[Entries taken from a collection]
______________________________
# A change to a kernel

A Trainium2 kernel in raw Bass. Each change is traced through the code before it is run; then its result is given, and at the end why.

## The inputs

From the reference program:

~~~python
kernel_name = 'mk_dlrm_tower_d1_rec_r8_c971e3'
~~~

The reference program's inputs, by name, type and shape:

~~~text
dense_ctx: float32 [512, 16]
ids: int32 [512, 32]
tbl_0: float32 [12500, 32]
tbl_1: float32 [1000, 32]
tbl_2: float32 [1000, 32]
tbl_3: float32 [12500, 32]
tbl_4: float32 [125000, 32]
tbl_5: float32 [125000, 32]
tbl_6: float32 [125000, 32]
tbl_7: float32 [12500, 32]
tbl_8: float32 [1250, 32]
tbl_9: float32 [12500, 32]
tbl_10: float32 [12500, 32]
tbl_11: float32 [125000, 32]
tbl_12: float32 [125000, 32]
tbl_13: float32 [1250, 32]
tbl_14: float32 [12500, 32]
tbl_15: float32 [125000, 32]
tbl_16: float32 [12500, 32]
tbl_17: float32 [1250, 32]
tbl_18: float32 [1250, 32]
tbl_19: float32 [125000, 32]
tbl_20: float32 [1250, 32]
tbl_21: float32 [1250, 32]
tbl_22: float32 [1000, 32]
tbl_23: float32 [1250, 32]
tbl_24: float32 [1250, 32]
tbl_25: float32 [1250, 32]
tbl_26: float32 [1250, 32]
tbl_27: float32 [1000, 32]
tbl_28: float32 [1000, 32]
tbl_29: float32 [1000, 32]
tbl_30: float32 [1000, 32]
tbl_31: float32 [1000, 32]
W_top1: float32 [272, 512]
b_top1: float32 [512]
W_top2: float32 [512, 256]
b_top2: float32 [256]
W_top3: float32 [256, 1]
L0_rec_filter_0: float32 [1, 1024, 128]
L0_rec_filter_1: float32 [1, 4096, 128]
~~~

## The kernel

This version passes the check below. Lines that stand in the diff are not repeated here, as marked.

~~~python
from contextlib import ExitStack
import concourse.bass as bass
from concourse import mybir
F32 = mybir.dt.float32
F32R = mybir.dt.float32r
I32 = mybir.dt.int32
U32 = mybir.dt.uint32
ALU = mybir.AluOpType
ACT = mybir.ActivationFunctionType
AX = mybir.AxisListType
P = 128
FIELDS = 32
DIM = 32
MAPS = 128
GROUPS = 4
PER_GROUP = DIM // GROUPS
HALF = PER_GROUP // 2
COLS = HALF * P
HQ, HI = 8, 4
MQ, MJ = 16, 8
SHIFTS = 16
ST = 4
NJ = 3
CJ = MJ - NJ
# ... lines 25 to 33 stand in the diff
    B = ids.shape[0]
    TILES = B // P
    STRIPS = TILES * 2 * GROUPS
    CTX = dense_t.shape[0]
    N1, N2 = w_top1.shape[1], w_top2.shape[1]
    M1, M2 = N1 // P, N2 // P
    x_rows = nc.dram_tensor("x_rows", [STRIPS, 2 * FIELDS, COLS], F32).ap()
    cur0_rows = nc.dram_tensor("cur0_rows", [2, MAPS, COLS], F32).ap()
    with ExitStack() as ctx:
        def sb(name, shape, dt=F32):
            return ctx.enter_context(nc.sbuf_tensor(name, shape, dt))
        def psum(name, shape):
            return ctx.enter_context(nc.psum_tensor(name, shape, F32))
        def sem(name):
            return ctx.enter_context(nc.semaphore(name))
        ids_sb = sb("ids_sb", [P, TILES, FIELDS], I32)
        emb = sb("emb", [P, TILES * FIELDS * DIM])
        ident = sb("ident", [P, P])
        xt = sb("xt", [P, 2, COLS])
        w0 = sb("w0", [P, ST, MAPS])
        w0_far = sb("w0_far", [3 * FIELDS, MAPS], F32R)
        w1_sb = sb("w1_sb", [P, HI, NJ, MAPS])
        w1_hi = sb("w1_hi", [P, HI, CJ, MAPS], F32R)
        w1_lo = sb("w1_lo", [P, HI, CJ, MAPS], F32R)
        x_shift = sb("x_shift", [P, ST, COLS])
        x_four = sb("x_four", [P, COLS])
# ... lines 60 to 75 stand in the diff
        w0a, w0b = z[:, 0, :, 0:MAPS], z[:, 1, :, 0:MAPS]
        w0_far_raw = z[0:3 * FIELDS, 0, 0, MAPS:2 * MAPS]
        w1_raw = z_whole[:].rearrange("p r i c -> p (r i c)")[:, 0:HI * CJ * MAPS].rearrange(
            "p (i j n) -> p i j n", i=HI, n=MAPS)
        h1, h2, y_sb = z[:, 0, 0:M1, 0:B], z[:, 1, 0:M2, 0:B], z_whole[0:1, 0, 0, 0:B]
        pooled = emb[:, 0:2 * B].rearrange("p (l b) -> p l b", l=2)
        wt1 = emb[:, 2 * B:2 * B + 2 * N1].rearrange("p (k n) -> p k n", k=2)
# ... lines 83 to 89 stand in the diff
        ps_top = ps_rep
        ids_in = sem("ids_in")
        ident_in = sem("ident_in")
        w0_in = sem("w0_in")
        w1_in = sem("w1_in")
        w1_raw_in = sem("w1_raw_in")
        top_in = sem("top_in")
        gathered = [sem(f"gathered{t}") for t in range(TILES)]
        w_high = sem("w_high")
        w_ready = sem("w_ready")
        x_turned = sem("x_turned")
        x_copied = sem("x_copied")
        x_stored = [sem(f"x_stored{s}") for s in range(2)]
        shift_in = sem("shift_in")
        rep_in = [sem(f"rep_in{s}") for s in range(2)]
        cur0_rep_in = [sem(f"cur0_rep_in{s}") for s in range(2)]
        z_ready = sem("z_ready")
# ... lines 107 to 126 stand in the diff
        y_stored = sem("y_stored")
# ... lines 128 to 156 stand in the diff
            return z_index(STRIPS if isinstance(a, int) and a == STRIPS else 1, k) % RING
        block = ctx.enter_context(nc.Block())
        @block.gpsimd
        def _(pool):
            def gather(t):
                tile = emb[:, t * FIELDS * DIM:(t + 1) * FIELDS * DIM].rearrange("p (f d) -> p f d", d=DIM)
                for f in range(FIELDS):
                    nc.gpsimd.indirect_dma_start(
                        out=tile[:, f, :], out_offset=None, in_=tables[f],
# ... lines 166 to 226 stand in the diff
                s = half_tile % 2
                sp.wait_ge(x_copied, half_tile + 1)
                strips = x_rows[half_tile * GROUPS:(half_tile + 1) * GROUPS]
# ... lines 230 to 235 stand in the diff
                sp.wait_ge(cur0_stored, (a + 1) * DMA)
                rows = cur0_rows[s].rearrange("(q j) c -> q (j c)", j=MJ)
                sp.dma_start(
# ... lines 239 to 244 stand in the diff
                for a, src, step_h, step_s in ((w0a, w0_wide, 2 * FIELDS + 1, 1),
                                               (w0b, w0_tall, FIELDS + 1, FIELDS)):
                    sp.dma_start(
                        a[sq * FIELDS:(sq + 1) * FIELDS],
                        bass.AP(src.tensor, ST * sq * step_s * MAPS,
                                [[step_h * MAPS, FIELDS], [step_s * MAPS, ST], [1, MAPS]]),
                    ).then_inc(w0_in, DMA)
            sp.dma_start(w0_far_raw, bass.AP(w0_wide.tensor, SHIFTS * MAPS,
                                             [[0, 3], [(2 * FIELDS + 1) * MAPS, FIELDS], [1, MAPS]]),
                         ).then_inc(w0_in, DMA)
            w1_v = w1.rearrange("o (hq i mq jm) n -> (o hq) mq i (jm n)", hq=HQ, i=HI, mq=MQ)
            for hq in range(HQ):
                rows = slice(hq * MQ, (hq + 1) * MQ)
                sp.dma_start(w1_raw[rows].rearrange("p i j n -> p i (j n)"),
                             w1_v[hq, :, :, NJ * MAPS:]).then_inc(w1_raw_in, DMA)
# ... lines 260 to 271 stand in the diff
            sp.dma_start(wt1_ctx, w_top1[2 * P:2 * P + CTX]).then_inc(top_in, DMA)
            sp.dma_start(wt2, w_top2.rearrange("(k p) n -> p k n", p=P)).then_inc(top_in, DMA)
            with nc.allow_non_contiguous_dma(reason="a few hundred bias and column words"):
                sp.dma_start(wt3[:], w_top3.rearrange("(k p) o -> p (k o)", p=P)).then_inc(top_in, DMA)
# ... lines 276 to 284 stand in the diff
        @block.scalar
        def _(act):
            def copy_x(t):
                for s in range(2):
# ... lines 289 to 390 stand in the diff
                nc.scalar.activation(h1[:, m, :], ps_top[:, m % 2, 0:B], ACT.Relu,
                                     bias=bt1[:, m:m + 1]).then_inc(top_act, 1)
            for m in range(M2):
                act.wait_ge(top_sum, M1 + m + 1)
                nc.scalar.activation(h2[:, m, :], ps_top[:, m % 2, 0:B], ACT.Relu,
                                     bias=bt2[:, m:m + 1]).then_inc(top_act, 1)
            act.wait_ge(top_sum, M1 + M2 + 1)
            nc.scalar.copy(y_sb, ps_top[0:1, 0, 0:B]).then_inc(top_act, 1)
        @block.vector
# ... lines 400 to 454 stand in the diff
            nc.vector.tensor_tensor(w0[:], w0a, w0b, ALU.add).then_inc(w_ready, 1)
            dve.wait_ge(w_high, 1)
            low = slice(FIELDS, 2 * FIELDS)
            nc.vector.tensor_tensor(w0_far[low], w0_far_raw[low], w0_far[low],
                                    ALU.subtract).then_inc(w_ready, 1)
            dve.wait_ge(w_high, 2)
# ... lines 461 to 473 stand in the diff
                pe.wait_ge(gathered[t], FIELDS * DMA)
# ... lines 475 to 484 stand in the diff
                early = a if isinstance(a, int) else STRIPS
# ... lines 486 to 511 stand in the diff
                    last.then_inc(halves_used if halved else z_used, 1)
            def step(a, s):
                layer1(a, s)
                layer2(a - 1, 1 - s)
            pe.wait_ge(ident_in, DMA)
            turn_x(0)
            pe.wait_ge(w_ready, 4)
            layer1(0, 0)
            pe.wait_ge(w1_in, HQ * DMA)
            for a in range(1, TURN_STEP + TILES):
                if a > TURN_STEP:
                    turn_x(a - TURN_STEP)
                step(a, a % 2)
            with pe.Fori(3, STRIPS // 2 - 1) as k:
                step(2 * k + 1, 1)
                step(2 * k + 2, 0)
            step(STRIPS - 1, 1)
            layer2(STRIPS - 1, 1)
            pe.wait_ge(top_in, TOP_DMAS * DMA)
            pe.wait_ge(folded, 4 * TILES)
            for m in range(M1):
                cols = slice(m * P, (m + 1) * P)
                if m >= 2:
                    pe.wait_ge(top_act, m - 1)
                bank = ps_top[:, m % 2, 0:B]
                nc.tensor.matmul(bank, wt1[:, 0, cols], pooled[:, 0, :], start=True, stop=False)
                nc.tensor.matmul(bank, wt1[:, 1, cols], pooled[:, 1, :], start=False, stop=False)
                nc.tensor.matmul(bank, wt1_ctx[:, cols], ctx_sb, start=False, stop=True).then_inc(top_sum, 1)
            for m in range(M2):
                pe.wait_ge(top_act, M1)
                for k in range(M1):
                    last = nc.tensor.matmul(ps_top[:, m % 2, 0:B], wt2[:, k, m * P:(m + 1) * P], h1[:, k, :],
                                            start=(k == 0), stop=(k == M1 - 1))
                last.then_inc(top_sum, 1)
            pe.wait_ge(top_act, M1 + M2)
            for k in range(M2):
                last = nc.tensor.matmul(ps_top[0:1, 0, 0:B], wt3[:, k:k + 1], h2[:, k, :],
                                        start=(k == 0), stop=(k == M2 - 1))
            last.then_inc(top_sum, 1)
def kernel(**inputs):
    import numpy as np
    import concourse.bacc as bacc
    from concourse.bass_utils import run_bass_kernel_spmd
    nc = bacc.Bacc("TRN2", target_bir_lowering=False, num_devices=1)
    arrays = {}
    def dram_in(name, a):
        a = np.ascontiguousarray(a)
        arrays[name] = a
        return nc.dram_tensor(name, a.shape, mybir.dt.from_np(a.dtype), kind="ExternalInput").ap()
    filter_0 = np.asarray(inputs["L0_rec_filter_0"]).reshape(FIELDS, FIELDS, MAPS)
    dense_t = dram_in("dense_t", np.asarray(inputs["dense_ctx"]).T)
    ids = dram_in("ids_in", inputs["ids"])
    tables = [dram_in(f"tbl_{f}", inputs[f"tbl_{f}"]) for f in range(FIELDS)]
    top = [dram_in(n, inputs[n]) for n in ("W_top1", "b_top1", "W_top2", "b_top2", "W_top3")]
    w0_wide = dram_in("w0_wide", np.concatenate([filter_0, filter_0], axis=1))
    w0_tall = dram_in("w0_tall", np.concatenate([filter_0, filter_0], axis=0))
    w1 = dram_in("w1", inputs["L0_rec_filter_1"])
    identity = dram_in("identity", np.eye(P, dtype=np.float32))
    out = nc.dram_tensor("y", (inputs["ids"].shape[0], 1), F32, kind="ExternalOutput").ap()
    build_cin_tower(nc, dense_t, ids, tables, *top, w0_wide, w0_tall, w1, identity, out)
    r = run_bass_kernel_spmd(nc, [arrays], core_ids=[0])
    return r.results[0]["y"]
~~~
______________________________
**PROBLEM DESCRIPTION**
Once you find the line with "pe.wait_ge(w_ready, 4)" in the entries above, output it and each line after it up to and including the line with "step(2 * k + 1, 1)", and nothing else.

**SOLUTION FOR THIS PROBLEM**
            pe.wait_ge(w_ready, 4)
            layer1(0, 0)
            pe.wait_ge(w1_in, HQ * DMA)
            for a in range(1, TURN_STEP + TILES):
                if a > TURN_STEP:
                    turn_x(a - TURN_STEP)
                step(a, a % 2)
            with pe.Fori(3, STRIPS // 2 - 1) as k:
                step(2 * k + 1, 1)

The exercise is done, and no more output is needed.